[Stored items]

--- START ---

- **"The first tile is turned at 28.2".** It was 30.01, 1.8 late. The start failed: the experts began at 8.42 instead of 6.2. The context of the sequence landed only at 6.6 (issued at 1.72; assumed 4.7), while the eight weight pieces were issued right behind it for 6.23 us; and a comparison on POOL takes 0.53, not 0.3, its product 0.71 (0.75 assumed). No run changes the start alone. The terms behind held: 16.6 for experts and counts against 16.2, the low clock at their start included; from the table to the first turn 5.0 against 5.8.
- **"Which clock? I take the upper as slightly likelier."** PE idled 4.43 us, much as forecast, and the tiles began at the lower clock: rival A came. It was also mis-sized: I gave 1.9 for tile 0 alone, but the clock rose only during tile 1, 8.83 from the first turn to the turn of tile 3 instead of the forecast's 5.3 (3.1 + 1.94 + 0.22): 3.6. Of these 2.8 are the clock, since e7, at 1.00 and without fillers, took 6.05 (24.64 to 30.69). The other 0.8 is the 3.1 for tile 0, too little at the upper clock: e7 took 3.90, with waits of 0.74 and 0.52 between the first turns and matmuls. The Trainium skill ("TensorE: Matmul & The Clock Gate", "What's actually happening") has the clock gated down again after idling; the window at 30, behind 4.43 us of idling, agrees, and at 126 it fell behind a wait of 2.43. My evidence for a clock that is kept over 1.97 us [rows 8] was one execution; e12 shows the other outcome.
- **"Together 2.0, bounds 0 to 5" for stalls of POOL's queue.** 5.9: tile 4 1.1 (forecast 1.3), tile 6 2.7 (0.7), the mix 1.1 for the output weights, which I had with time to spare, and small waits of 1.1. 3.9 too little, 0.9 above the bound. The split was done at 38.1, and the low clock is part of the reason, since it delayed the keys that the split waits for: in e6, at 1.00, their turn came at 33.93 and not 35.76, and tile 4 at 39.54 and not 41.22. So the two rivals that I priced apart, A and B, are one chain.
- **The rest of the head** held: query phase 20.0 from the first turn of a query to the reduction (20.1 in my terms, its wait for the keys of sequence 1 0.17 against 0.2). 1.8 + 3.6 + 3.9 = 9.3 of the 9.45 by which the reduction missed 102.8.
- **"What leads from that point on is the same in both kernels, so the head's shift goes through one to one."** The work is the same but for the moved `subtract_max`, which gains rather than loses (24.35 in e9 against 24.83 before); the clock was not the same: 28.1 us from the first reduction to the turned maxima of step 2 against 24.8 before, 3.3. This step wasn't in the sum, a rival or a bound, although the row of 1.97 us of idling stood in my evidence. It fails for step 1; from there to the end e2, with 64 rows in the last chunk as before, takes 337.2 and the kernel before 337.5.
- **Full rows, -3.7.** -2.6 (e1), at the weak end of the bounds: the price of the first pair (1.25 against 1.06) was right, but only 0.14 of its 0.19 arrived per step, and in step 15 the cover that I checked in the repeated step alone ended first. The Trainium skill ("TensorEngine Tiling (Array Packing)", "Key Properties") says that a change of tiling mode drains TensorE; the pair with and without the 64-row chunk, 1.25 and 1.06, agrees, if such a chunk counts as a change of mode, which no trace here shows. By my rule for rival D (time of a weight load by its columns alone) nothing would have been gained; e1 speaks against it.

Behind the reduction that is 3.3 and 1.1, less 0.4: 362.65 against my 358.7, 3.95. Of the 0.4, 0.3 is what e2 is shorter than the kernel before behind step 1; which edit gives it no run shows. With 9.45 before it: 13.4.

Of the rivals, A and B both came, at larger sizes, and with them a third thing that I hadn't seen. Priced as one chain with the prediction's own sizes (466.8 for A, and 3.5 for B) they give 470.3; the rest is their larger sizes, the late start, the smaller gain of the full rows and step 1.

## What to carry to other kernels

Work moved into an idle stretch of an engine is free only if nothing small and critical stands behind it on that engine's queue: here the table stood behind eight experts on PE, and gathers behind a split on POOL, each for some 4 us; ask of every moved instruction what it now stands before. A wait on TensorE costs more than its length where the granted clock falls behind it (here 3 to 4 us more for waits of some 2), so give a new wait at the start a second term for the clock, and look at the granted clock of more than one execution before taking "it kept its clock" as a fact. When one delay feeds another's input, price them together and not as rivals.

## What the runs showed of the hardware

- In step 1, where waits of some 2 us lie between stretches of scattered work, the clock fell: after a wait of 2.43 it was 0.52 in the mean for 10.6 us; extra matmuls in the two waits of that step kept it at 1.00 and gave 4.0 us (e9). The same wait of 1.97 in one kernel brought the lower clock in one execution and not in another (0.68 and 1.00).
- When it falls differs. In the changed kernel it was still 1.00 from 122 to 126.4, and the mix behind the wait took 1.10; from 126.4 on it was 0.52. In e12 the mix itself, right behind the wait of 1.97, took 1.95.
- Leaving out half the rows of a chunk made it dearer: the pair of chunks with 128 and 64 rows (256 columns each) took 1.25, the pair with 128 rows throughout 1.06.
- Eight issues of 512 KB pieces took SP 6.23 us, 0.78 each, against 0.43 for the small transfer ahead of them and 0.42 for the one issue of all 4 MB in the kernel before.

--- END ---

- [Work to complete]: Set out exactly the lines from the one bearing "- Leaving out" through the end of the data, including both ends and omitting all others.

- [Solution to this task]:
- Leaving out half the rows of a chunk made it dearer: the pair of chunks with 128 and 64 rows (256 columns each) took 1.25, the pair with 128 rows throughout 1.06.
- Eight issues of 512 KB pieces took SP 6.23 us, 0.78 each, against 0.43 for the small transfer ahead of them and 0.42 for the one issue of all 4 MB in the kernel before.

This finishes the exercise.